Lewton, a literate perfectionist with something to prove, had learned how to pinch a penny at MGM, and knew that the best way to make use of a low budget was not to spread it thinly, but to spend it where it would do the most good, and on his best pictures for RKO this meant setting them in the present, which worked marvellously. But no sooner had he proven himself in the low-budget arena than he was given more money and began making costume dramas with Boris Karloff. I think that's sad, good as those Karloff films are. Personally, I find period dress and sets distancing in Hollywood studio soundstage pictures of the 20's to 50's, because they tend to be about as convincing as the ones used in the musicals being made just across the lot. This is particularly disastrous for fantasy film, where suspension of disbelief is so important: to be continually popped out of the action by how clean and pressed the villagers and their clothes are, how new and shiny their pitch forks, how unnatural their dialogue and stagey their delivery, and how that burning windmill -- picturesque though it may be -- is clearly standing in front of a painted sky. Well, unless the film is really something special, I tend to drift. Don't get me wrong: a good studio set can be a joy to behold, and it's nice to see James Whale giving tribute to Caligari in the visuals of his Universal horrors... but maybe it's too nice to generate much in the way of real frisson. The fact that Cat People takes place against the backdrop of the city makes it very immediate, so that it still seems utterly modern all these years later.

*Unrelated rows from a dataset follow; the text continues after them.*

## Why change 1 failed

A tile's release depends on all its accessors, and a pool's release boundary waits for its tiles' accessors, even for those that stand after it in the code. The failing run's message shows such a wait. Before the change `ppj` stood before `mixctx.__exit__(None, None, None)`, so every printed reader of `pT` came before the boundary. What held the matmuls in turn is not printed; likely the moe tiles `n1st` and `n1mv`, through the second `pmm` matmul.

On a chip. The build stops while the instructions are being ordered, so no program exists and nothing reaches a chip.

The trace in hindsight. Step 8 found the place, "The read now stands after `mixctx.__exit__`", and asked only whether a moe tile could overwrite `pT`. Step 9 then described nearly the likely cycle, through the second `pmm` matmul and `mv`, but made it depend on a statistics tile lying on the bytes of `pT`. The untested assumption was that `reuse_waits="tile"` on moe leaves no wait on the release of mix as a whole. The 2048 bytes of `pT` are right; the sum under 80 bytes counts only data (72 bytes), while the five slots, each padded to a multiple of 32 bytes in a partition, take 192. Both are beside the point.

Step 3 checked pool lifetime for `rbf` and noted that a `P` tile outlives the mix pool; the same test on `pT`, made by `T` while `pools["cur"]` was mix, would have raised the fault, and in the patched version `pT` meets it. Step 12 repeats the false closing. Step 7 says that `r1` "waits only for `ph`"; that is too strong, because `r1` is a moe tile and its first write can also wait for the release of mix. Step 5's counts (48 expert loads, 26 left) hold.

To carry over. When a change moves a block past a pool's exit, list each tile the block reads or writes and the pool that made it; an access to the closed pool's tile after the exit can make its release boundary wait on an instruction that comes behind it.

Cat People is essentially a Freudian werewolf tale: urban architect falls in love with repressed young woman who turns into a panther when sexually excited. The image that says it all is contained in the shot (pictured at top) of said architect and co-worker/rival for his affections being stalked in their office late at night: note the T-squares on the wall, like useless substitutes for crucifixes to ward off vampires. Also note that the film's VanHelsing, when he arrives, comes in the form of a sleazy psychiatrist rather than an expert in the occcult. Not that it saves him...

Though Cat People was directed by Jacques Tourneur, the Val Lewton seal of quality is writ large on every film that came out of his RKO horror unit, and the story of that unit and the people involved is one of the most fascinating to come out of the Hollywood studio system. Tourneur would remember his short time with these people as the most creative and rewarding of his career. Working on an impossibly tight schedule, Lewton devised a formula -- "A love story, three scenes of suggested horror and one of actual violence." -- and a very economical theory of horror: that the viewer's imagination was capable of conjuring more terrifying things than he could afford to show them, and the best way of allowing this to take place was through the strategic placement of lights to generate shadows. A true auteur despite never being credited as a director on any of them, Lewton damaged his health and took years off his life pulling all-nighters during the intense and abbreviated production schedules of his films, obsessively rewriting and polishing the scripts without credit, overseeing all aspects of production, and turning a motley assortment of B-teamers into crack professionals, only to have the studio promote them out from under him. Marc Robson and Robert Wise, who both became fine directors under Lewton's tutelage, only wound up working for him as punishment for having worked closely with Orson Welles as editors on Citizen Kane and during the self-destructive genius's spectacular flameout while making The Magnificent Ambersons!

How we wind up with a bio-pic of Ed Wood, but not one on Lewton's horror unit is a mystery to me. Happily, there are a couple of books (Bansak's Fearing The Dark: The Val Lewton Career is the one currently in print) and a couple of documentaries on the subject, and all of the films are available in one of the best DVD box sets ever released. It's a fascinating body of work, complete in one place, and I cannot recommend it more highly.

That's it: my first real blog entry. Next up we find out what else was shaking in 1942, and then it's onward to '43 and backward to '41!